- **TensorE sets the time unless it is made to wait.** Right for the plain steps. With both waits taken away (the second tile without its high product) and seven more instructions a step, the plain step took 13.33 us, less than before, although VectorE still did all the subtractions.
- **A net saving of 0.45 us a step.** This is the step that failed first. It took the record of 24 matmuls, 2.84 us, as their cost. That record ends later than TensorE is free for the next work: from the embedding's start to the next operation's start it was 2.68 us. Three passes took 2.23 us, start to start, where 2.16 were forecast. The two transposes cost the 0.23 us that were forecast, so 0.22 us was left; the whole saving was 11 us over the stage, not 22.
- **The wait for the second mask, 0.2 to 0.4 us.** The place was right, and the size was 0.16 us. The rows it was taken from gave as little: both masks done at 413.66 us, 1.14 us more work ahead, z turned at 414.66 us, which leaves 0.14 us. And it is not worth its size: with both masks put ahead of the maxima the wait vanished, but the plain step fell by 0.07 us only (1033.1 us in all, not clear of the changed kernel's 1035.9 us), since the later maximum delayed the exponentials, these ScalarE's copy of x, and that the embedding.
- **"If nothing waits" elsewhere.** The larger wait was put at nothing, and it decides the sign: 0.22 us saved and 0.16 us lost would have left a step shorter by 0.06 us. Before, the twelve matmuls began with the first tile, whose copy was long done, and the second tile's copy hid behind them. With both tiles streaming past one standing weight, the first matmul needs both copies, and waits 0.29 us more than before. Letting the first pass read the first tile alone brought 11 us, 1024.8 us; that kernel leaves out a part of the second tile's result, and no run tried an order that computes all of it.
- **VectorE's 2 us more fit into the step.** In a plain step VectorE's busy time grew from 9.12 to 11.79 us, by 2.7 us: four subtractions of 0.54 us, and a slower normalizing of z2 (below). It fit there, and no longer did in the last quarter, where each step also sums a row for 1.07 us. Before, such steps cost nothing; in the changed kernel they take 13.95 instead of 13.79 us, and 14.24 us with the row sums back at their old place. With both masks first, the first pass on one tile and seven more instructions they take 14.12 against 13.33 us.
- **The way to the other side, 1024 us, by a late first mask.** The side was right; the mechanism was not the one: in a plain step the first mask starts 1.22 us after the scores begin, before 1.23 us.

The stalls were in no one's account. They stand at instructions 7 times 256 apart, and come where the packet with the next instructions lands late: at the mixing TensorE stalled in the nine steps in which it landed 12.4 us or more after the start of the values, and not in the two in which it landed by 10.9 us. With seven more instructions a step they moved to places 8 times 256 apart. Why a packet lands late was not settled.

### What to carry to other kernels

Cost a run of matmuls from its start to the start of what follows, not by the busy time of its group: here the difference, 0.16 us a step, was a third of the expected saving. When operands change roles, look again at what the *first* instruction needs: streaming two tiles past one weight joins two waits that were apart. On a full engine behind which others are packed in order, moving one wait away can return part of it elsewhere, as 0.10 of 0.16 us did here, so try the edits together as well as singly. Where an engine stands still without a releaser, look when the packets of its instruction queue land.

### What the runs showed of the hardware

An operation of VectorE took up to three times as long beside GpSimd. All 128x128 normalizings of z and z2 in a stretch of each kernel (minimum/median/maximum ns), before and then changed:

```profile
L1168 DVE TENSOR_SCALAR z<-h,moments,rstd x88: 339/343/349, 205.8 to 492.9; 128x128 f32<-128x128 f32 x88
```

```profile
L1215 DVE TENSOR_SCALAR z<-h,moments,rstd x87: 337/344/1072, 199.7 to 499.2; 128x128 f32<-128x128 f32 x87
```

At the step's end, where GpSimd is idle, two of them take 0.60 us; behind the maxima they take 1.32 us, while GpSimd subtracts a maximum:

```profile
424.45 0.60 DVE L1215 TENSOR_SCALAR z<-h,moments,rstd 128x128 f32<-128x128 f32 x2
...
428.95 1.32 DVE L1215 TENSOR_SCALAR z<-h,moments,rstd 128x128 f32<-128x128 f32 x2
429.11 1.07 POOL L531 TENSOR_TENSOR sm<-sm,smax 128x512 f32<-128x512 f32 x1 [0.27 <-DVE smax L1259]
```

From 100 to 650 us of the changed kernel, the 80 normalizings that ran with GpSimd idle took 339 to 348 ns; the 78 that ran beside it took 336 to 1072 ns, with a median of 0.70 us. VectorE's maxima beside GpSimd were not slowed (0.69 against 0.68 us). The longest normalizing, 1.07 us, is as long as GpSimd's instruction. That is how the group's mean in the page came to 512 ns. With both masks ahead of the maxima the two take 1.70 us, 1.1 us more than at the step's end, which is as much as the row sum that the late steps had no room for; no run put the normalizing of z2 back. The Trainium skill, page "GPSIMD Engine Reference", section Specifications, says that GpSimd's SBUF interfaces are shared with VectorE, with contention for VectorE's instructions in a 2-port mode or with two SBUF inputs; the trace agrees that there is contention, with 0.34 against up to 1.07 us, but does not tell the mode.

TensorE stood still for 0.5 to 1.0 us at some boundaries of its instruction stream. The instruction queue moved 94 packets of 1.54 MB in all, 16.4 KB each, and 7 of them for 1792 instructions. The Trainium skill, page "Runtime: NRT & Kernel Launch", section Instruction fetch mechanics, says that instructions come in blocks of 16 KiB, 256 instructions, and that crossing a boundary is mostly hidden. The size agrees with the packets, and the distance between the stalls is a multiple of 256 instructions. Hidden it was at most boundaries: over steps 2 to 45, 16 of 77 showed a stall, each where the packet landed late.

→ What is expected: Above are the records; retype them all without a single difference.

→ Expected answer:
- **TensorE sets the time unless it is made to wait.** Right for the plain steps. With both waits taken away (the second tile without its high product) and seven more instructions a step, the plain step took 13.33 us, less than before, although VectorE still did all the subtractions.
- **A net saving of 0.45 us a step.** This is the step that failed first. It took the record of 24 matmuls, 2.84 us, as their cost. That record ends later than TensorE is free for the next work: from the embedding's start to the next operation's start it was 2.68 us. Three passes took 2.23 us, start to start, where 2.16 were forecast. The two transposes cost the 0.23 us that were forecast, so 0.22 us was left; the whole saving was 11 us over the stage, not 22.
- **The wait for the second mask, 0.2 to 0.4 us.** The place was right, and the size was 0.16 us. The rows it was taken from gave as little: both masks done at 413.66 us, 1.14 us more work ahead, z turned at 414.66 us, which leaves 0.14 us. And it is not worth its size: with both masks put ahead of the maxima the wait vanished, but the plain step fell by 0.07 us only (1033.1 us in all, not clear of the changed kernel's 1035.9 us), since the later maximum delayed the exponentials, these ScalarE's copy of x, and that the embedding.
- **"If nothing waits" elsewhere.** The larger wait was put at nothing, and it decides the sign: 0.22 us saved and 0.16 us lost would have left a step shorter by 0.06 us. Before, the twelve matmuls began with the first tile, whose copy was long done, and the second tile's copy hid behind them. With both tiles streaming past one standing weight, the first matmul needs both copies, and waits 0.29 us more than before. Letting the first pass read the first tile alone brought 11 us, 1024.8 us; that kernel leaves out a part of the second tile's result, and no run tried an order that computes all of it.
- **VectorE's 2 us more fit into the step.** In a plain step VectorE's busy time grew from 9.12 to 11.79 us, by 2.7 us: four subtractions of 0.54 us, and a slower normalizing of z2 (below). It fit there, and no longer did in the last quarter, where each step also sums a row for 1.07 us. Before, such steps cost nothing; in the changed kernel they take 13.95 instead of 13.79 us, and 14.24 us with the row sums back at their old place. With both masks first, the first pass on one tile and seven more instructions they take 14.12 against 13.33 us.
- **The way to the other side, 1024 us, by a late first mask.** The side was right; the mechanism was not the one: in a plain step the first mask starts 1.22 us after the scores begin, before 1.23 us.

The stalls were in no one's account. They stand at instructions 7 times 256 apart, and come where the packet with the next instructions lands late: at the mixing TensorE stalled in the nine steps in which it landed 12.4 us or more after the start of the values, and not in the two in which it landed by 10.9 us. With seven more instructions a step they moved to places 8 times 256 apart. Why a packet lands late was not settled.

### What to carry to other kernels

Cost a run of matmuls from its start to the start of what follows, not by the busy time of its group: here the difference, 0.16 us a step, was a third of the expected saving. When operands change roles, look again at what the *first* instruction needs: streaming two tiles past one weight joins two waits that were apart. On a full engine behind which others are packed in order, moving one wait away can return part of it elsewhere, as 0.10 of 0.16 us did here, so try the edits together as well as singly. Where an engine stands still without a releaser, look when the packets of its instruction queue land.

### What the runs showed of the hardware

An operation of VectorE took up to three times as long beside GpSimd. All 128x128 normalizings of z and z2 in a stretch of each kernel (minimum/median/maximum ns), before and then changed:

```profile
L1168 DVE TENSOR_SCALAR z<-h,moments,rstd x88: 339/343/349, 205.8 to 492.9; 128x128 f32<-128x128 f32 x88
```

```profile
L1215 DVE TENSOR_SCALAR z<-h,moments,rstd x87: 337/344/1072, 199.7 to 499.2; 128x128 f32<-128x128 f32 x87
```

At the step's end, where GpSimd is idle, two of them take 0.60 us; behind the maxima they take 1.32 us, while GpSimd subtracts a maximum:

```profile
424.45 0.60 DVE L1215 TENSOR_SCALAR z<-h,moments,rstd 128x128 f32<-128x128 f32 x2
...
428.95 1.32 DVE L1215 TENSOR_SCALAR z<-h,moments,rstd 128x128 f32<-128x128 f32 x2
429.11 1.07 POOL L531 TENSOR_TENSOR sm<-sm,smax 128x512 f32<-128x512 f32 x1 [0.27 <-DVE smax L1259]
```

From 100 to 650 us of the changed kernel, the 80 normalizings that ran with GpSimd idle took 339 to 348 ns; the 78 that ran beside it took 336 to 1072 ns, with a median of 0.70 us. VectorE's maxima beside GpSimd were not slowed (0.69 against 0.68 us). The longest normalizing, 1.07 us, is as long as GpSimd's instruction. That is how the group's mean in the page came to 512 ns. With both masks ahead of the maxima the two take 1.70 us, 1.1 us more than at the step's end, which is as much as the row sum that the late steps had no room for; no run put the normalizing of z2 back. The Trainium skill, page "GPSIMD Engine Reference", section Specifications, says that GpSimd's SBUF interfaces are shared with VectorE, with contention for VectorE's instructions in a 2-port mode or with two SBUF inputs; the trace agrees that there is contention, with 0.34 against up to 1.07 us, but does not tell the mode.

TensorE stood still for 0.5 to 1.0 us at some boundaries of its instruction stream. The instruction queue moved 94 packets of 1.54 MB in all, 16.4 KB each, and 7 of them for 1792 instructions. The Trainium skill, page "Runtime: NRT & Kernel Launch", section Instruction fetch mechanics, says that instructions come in blocks of 16 KiB, 256 instructions, and that crossing a boundary is mostly hidden. The size agrees with the packets, and the distance between the stalls is a multiple of 256 instructions. Hidden it was at most boundaries: over steps 2 to 45, 16 of 77 showed a stall, each where the packet landed late.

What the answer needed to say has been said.